There was another reason, though. He obviously had been in some way party to Merlin’s and Martin’s activities here. He was therefore important as a potential source of information. So, on this occasion at least, sentiment and expediency would go hand in hand when we had our breakfast. Whatever was left of my mission, it was back on track, and I resolved to put off my questions for Merlin till then. We had already covered a fair amount of ground in what had been an interesting day, and a long one.

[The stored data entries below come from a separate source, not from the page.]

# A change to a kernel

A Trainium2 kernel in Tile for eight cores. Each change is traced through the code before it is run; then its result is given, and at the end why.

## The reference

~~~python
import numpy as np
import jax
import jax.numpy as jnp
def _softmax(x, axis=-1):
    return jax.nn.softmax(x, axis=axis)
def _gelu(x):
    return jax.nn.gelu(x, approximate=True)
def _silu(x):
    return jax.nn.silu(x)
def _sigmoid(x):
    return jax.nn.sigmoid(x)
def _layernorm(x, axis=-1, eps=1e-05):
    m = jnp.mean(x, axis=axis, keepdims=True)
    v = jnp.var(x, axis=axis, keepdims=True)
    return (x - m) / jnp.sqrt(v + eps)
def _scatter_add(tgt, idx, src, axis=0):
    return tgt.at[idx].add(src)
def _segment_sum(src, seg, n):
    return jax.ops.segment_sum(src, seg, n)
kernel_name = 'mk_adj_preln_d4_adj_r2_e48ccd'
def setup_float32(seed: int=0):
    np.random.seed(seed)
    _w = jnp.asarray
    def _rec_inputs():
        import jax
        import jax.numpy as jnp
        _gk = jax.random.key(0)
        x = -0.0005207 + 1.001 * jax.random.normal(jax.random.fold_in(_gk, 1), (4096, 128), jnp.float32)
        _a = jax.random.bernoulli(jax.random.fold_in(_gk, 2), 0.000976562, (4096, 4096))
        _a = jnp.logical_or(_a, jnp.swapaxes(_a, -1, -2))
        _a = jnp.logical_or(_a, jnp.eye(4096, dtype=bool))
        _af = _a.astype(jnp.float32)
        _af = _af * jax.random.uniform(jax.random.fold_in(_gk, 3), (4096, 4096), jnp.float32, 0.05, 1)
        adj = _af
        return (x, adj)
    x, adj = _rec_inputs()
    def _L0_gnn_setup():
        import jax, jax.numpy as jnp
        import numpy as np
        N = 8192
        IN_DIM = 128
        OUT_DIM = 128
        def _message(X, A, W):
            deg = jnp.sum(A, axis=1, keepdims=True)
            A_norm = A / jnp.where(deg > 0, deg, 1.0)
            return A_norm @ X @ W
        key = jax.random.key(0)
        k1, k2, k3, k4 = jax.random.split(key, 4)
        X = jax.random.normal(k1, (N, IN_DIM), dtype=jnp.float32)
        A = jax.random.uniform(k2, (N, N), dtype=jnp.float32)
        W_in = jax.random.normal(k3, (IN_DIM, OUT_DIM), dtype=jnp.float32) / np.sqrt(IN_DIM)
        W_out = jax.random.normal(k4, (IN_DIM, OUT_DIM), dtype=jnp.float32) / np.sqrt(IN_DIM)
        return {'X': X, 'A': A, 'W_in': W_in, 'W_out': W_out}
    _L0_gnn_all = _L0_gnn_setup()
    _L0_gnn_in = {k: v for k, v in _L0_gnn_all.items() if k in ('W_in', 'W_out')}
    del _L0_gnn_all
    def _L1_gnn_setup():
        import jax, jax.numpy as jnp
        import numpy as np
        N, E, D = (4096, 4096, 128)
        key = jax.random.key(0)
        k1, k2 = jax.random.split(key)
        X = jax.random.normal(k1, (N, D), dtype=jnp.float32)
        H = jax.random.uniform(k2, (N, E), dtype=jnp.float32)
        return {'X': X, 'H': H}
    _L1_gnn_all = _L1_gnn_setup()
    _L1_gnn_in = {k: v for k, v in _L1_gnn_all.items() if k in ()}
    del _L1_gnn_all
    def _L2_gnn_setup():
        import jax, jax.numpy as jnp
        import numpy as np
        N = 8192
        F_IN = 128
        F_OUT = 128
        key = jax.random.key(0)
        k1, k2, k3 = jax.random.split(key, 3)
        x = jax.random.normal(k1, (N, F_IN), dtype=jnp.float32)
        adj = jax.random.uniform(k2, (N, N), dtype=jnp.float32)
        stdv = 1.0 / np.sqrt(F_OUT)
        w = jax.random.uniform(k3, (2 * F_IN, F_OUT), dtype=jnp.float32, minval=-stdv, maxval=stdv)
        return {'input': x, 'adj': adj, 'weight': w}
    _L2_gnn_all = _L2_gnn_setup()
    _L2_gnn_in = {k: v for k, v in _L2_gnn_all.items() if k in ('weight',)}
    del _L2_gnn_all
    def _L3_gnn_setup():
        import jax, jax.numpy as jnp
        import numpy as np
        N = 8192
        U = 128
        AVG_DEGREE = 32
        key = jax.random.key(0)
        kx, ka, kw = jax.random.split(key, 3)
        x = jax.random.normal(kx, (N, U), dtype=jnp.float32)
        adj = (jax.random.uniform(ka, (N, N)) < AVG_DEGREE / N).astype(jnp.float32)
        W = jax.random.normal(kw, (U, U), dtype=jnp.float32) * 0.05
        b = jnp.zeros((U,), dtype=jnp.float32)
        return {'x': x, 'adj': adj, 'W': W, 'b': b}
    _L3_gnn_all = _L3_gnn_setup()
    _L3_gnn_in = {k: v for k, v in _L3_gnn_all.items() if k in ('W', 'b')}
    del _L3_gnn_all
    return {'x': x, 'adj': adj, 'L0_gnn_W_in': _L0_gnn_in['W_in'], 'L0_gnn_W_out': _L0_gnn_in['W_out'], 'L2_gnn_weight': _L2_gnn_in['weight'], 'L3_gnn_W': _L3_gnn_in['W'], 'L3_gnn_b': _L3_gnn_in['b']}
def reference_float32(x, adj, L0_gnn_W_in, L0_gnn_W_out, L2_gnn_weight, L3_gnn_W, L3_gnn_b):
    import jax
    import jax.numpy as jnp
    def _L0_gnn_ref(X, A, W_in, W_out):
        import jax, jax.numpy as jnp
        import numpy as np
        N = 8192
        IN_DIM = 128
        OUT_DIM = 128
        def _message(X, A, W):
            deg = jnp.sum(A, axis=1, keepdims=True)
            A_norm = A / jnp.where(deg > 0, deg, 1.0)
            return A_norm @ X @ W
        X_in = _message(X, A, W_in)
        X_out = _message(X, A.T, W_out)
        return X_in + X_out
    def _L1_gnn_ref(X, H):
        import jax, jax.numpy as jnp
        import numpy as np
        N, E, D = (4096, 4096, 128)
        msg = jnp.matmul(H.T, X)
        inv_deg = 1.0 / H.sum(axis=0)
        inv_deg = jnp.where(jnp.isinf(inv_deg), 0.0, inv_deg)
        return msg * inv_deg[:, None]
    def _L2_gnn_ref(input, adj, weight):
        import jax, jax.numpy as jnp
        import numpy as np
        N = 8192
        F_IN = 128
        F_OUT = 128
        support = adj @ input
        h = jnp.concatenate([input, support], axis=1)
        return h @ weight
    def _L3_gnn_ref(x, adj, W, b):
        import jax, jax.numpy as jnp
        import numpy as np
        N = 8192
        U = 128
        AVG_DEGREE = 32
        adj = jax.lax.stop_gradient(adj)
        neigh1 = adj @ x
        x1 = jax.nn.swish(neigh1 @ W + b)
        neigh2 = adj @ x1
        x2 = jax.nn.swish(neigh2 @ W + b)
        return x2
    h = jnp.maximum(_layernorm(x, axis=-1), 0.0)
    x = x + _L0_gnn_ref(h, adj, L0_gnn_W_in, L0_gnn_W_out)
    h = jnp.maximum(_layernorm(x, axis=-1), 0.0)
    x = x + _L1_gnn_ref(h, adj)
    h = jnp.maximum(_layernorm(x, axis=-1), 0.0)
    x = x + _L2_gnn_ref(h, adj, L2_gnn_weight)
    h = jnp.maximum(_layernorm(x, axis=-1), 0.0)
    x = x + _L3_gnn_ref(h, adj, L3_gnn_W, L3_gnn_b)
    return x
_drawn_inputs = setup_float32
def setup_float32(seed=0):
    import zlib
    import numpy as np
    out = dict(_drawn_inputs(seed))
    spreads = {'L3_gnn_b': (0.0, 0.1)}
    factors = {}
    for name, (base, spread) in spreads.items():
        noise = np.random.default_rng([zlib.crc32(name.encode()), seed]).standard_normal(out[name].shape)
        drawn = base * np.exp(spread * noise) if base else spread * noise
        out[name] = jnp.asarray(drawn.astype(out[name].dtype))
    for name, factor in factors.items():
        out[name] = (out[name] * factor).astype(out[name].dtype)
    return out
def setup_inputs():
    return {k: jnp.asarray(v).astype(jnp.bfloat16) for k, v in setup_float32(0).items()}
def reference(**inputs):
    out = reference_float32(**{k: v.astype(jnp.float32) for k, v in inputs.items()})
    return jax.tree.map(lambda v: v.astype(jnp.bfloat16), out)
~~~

When we finished up, there was a final drink, along with a round of small talk. Flora surprised me by interrupting a discussion of the Thimble Islands to mention my walking the Pattern in Rebma, which had restored my memory. She then suggested this might serve as a remedy for whatever had been done to Merlin’s mind. Indeed. Another reason to follow up tomorrow’s breakfast with a very long trip through Shadow, as far as we could go.
All the way.
Merlin expressed concern for the shipping difficulties, pushing Flora for her thoughts on conducting actual shipping, using the nearest major wharf, back in New Haven. For whatever reason, Flora frowned on the idea. Probably worried this would draw genuine pirates into the Sound and within view of her idyllic retreat. Maio paid no attention to any of the talk of either Rebma or the New Haven wharf, using every opportunity to engage Anya in conversation.
Afterward, four tired persons found beds in Flora’s mansion, since three of them would be leaving for Manhattan before dawn. Anya wrote something down on a piece of paper for Maio before she left on her drive home.
Which is why I drifted off to sleep wistful, sad, yet also oddly pleased. The old character who had so much knowledge of living on the edge of things, of music, of harps, might be a little off-the-wall (though who was I to call a kettle black?), but he had something I had lost. He had a life.
One day soon, I would too. Perhaps it was that thought which sent me off into dreams and the dark, smiling and happy. More probably though, it was just the wine.